Transfer learning makes use of the knowledge gained while solving one problem and applying it to a special but related problem.

For example, knowledge gained while learning to acknowledge cars are often wont to some extent to acknowledge trucks.

Pre-Training

When we train the network on an outsized dataset(for example: ImageNet) , we train all the parameters of the neural network and thus the model is learned. it’s going to take hours on your GPU.

Fine Tuning

We can give the new dataset to fine tune the pre-trained CNN. Consider that the new dataset is nearly almost like the original dataset used for pre-training. Since the new dataset is analogous, equivalent weights are often used for extracting the features from the new dataset.

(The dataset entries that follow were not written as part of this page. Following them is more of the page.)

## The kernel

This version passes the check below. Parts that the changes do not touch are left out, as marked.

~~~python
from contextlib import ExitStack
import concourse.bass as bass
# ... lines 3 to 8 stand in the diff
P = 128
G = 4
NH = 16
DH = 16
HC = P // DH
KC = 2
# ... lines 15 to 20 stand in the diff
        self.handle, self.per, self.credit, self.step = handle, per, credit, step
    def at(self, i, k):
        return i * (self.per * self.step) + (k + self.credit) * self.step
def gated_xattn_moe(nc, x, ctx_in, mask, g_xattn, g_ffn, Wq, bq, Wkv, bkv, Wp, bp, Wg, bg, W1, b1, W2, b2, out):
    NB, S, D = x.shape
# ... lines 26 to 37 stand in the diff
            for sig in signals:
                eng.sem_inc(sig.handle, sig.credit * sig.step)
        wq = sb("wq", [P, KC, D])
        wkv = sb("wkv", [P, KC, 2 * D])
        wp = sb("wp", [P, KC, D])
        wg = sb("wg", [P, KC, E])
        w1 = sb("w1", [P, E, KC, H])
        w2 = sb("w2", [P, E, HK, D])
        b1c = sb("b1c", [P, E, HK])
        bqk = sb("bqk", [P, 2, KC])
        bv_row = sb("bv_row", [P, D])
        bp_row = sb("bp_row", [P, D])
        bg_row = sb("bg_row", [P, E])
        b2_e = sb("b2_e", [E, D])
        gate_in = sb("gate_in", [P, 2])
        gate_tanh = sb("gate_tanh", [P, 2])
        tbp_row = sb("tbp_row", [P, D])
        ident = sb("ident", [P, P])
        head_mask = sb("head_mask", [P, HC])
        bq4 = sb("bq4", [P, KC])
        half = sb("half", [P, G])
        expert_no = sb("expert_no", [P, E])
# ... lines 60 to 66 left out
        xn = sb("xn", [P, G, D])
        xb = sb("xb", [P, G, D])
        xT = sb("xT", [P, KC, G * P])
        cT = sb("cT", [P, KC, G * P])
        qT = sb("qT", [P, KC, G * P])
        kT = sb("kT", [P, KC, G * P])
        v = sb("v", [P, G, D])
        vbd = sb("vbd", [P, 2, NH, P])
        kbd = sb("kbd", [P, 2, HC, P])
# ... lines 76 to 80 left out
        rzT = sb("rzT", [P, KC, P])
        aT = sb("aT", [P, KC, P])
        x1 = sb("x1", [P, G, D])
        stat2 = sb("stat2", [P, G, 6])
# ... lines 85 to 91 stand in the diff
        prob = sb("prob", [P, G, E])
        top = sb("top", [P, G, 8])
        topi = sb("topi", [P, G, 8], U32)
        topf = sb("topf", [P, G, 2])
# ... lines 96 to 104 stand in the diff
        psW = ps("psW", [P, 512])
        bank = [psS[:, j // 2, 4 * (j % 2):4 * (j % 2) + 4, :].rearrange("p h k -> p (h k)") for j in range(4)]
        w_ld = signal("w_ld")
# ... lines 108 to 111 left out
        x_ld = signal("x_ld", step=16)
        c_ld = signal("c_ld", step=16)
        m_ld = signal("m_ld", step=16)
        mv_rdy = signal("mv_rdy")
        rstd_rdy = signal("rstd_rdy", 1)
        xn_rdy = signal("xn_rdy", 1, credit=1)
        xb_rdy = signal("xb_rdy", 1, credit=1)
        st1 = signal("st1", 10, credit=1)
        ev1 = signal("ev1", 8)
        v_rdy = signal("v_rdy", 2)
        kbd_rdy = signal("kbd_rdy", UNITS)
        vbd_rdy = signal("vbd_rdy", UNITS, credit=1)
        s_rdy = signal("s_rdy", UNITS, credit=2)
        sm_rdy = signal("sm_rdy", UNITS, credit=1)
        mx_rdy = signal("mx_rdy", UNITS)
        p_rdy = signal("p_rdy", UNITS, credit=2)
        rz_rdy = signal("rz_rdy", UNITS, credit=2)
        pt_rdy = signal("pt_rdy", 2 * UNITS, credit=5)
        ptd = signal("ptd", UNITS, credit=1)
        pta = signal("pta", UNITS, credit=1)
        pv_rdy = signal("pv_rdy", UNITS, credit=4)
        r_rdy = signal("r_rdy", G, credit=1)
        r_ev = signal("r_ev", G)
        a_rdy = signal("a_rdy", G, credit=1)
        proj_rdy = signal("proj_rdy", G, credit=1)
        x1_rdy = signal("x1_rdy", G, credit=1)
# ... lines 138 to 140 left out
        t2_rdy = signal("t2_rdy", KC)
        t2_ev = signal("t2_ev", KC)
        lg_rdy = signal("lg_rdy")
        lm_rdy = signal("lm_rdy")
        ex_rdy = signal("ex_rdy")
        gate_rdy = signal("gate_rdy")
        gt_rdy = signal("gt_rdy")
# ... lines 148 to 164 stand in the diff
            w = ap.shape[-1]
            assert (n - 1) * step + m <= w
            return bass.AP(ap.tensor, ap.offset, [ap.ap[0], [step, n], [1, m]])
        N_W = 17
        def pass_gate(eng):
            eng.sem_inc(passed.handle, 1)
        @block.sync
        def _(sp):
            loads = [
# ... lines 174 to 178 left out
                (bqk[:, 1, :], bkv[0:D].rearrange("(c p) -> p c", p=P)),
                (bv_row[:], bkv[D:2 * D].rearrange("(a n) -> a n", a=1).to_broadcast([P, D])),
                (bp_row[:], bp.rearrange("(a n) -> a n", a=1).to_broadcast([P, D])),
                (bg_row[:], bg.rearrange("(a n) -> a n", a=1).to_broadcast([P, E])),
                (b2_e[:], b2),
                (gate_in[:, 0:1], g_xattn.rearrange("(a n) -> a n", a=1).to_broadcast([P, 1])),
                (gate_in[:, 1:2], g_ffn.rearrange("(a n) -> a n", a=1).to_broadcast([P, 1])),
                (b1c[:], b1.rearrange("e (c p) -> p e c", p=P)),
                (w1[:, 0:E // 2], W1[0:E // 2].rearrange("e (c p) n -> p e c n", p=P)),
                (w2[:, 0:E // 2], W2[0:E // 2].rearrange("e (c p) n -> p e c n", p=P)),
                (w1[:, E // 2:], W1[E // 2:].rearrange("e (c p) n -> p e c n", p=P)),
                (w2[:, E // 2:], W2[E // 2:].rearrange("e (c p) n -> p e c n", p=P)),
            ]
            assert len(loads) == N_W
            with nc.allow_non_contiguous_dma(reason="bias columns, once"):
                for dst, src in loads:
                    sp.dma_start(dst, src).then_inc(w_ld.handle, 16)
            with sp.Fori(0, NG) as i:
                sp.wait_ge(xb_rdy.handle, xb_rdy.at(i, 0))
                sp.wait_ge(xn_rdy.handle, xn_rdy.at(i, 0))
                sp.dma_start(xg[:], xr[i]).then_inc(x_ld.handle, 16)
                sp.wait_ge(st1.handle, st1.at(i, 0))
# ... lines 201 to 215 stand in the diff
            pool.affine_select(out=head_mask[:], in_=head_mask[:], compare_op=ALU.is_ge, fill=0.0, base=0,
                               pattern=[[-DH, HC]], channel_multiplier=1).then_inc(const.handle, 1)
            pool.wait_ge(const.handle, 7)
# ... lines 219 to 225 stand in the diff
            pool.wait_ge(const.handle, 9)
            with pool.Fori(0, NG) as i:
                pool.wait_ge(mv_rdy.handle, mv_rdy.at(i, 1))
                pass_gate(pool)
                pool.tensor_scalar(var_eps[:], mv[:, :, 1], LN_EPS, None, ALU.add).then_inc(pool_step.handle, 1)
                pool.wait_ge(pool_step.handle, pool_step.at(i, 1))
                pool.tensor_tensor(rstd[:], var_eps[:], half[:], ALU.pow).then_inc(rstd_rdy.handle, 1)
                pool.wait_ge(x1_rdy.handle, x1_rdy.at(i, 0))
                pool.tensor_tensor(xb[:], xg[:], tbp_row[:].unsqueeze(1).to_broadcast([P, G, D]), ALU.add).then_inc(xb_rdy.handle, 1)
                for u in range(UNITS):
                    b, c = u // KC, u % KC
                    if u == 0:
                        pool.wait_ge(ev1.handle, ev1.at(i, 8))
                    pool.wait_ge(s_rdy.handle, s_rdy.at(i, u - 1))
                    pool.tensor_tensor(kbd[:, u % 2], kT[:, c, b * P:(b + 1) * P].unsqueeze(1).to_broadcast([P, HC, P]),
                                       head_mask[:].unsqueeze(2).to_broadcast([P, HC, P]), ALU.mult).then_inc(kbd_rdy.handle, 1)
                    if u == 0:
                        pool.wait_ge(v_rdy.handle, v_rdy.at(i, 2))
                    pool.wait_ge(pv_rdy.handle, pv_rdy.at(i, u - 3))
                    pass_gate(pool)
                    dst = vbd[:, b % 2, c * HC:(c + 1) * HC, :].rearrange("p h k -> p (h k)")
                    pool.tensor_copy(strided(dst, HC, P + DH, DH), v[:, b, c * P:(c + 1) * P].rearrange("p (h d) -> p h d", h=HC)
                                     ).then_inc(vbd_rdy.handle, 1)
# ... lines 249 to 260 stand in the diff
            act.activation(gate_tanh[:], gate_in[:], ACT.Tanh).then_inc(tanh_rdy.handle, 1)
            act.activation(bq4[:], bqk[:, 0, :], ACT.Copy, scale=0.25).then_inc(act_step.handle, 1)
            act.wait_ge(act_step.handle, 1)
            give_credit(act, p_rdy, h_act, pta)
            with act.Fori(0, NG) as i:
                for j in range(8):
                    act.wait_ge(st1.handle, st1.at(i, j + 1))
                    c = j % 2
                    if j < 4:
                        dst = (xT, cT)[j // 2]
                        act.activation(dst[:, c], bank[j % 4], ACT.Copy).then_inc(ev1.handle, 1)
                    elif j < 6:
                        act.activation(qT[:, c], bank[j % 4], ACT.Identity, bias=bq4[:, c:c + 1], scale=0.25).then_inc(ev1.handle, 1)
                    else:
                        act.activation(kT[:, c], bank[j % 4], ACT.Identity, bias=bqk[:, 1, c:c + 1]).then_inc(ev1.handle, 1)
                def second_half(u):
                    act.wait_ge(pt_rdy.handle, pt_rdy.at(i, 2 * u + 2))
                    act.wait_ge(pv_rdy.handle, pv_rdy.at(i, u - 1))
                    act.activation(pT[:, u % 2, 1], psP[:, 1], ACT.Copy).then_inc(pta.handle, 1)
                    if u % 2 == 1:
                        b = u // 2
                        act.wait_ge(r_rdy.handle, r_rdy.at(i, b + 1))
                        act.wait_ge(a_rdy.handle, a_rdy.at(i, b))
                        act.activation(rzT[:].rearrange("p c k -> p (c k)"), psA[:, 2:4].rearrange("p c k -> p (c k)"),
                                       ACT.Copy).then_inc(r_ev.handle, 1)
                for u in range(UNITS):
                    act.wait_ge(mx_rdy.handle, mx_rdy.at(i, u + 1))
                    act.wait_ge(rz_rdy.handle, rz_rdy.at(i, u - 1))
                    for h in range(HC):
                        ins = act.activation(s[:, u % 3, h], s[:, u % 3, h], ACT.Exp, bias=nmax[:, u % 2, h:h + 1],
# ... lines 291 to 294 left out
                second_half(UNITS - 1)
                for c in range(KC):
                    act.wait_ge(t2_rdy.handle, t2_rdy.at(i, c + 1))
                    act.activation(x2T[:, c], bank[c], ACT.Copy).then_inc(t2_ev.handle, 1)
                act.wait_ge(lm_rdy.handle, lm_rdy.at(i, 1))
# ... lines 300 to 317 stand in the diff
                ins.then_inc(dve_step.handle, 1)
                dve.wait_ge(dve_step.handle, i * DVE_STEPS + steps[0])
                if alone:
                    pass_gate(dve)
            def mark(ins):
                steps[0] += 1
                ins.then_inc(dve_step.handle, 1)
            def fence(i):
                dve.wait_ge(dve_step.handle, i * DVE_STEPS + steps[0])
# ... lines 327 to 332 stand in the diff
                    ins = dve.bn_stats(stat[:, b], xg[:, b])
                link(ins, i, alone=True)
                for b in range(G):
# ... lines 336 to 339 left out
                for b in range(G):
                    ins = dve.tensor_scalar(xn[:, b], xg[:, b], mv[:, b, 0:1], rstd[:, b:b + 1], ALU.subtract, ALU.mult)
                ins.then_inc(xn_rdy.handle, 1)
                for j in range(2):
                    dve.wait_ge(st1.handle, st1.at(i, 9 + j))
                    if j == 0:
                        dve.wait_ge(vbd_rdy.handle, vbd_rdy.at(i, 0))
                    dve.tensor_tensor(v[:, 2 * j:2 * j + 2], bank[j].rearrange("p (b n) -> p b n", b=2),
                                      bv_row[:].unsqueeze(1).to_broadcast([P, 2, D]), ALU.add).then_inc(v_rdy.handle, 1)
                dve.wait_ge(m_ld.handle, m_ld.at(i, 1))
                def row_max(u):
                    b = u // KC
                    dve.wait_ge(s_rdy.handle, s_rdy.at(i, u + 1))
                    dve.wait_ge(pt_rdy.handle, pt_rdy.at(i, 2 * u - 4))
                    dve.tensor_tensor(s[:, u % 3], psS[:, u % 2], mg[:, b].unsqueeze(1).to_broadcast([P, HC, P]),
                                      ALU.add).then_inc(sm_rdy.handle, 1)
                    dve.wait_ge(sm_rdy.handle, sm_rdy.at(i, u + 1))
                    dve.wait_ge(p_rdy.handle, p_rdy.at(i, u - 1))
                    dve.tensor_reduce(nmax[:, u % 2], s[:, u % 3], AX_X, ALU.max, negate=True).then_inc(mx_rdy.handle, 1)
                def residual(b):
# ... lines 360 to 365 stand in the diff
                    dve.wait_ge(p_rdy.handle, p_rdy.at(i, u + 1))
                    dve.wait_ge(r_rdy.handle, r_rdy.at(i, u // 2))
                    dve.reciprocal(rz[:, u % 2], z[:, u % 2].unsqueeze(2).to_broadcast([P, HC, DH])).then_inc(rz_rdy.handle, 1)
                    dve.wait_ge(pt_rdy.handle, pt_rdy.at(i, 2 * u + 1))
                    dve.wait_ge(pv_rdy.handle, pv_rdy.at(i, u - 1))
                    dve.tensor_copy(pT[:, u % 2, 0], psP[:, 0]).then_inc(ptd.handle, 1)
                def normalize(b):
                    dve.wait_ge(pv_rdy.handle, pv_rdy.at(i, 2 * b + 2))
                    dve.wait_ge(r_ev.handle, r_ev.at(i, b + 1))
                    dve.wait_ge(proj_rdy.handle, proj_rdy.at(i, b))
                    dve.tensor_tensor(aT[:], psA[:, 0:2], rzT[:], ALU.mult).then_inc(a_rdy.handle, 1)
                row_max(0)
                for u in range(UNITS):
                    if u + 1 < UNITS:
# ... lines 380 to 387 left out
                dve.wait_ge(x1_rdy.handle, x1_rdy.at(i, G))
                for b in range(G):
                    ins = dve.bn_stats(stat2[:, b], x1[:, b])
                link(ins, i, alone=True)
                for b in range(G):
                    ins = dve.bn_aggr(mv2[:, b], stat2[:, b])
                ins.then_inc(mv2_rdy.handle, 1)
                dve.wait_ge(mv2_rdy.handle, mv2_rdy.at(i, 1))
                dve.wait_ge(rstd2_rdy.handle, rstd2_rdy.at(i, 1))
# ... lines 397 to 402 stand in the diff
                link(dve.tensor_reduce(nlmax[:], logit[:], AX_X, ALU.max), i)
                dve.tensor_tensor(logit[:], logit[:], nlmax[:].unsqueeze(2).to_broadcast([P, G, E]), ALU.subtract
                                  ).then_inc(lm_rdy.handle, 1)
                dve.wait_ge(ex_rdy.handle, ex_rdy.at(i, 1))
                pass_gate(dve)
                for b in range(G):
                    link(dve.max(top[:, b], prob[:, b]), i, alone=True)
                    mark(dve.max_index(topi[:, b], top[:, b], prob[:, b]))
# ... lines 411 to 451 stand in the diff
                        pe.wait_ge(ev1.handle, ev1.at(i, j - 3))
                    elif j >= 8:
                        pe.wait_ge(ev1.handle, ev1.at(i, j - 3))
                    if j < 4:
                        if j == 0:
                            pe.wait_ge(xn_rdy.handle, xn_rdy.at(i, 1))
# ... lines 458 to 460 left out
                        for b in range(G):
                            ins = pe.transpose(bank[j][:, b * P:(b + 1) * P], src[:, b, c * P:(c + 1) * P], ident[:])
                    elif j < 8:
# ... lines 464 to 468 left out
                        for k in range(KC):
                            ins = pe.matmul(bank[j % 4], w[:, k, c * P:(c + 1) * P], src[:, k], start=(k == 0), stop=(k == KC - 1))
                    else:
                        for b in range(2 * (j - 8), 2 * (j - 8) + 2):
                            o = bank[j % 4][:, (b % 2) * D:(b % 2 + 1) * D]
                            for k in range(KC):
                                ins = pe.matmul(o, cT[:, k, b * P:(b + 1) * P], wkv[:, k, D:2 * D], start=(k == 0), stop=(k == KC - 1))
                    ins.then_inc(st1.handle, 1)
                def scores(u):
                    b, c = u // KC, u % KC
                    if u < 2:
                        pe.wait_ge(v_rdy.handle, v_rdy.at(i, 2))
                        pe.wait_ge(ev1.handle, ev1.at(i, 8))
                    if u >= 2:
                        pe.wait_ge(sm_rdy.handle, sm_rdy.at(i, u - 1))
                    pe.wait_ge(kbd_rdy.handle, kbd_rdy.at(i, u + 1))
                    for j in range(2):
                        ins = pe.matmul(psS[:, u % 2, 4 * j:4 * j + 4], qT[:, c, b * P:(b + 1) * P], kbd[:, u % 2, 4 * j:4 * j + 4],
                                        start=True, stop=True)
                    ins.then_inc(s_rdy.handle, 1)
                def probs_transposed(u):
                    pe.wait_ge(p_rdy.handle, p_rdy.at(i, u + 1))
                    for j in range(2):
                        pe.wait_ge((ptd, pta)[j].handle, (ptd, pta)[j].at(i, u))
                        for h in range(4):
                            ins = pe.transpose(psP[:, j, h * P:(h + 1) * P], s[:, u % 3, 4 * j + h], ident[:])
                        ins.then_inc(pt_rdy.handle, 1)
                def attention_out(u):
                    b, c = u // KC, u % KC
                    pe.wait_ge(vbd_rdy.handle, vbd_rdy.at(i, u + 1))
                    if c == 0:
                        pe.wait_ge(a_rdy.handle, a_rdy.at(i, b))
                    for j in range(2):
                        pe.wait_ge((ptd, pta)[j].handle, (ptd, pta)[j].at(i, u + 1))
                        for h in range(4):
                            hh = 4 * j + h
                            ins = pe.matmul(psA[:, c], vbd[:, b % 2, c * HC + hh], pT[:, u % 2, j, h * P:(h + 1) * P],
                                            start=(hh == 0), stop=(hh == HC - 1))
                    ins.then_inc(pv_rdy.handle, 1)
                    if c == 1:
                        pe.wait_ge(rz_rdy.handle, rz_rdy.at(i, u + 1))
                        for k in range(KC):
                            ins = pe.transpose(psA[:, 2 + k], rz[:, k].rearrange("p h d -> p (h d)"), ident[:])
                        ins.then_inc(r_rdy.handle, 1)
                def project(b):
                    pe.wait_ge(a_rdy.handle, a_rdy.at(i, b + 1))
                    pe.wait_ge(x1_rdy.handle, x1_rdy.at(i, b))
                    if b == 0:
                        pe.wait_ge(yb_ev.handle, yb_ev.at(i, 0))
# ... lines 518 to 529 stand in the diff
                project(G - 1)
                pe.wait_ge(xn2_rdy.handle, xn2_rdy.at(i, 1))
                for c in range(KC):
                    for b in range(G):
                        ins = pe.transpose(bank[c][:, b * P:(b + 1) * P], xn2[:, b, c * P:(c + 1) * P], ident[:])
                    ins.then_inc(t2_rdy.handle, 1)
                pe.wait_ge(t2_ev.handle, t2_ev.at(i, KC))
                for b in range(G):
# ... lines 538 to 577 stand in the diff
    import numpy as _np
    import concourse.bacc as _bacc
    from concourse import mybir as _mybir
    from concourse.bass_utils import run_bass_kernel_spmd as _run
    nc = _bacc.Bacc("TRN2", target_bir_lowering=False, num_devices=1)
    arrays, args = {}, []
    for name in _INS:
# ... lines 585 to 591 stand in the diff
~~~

If the new dataset is extremely small, it’s better to coach only the ultimate layers of the network to avoid overfitting, keeping all other layers fixed. So remove the ultimate layers of the pre-trained network. Add new layers. Retrain only the new layers.

If the new dataset is extremely much large, retrain the entire network with initial weights from the pretrained model.

How to fine tune if the new dataset is extremely different from the original dataset?

The earlier features of a ConvNet contain more generic features (e.g. edge detectors or color blob detectors), but later layers of the ConvNet becomes progressively more specific to the small print of the classes contained within the original dataset.

The earlier layers can help to extract the features of the new data. So it’ll be good if you fix the sooner layers and retrain the remainder of the layers, if you bought only bit of knowledge.

If you’ve got great deal of knowledge, you’ll retrain the entire network with weights initialized from the pre-trained network.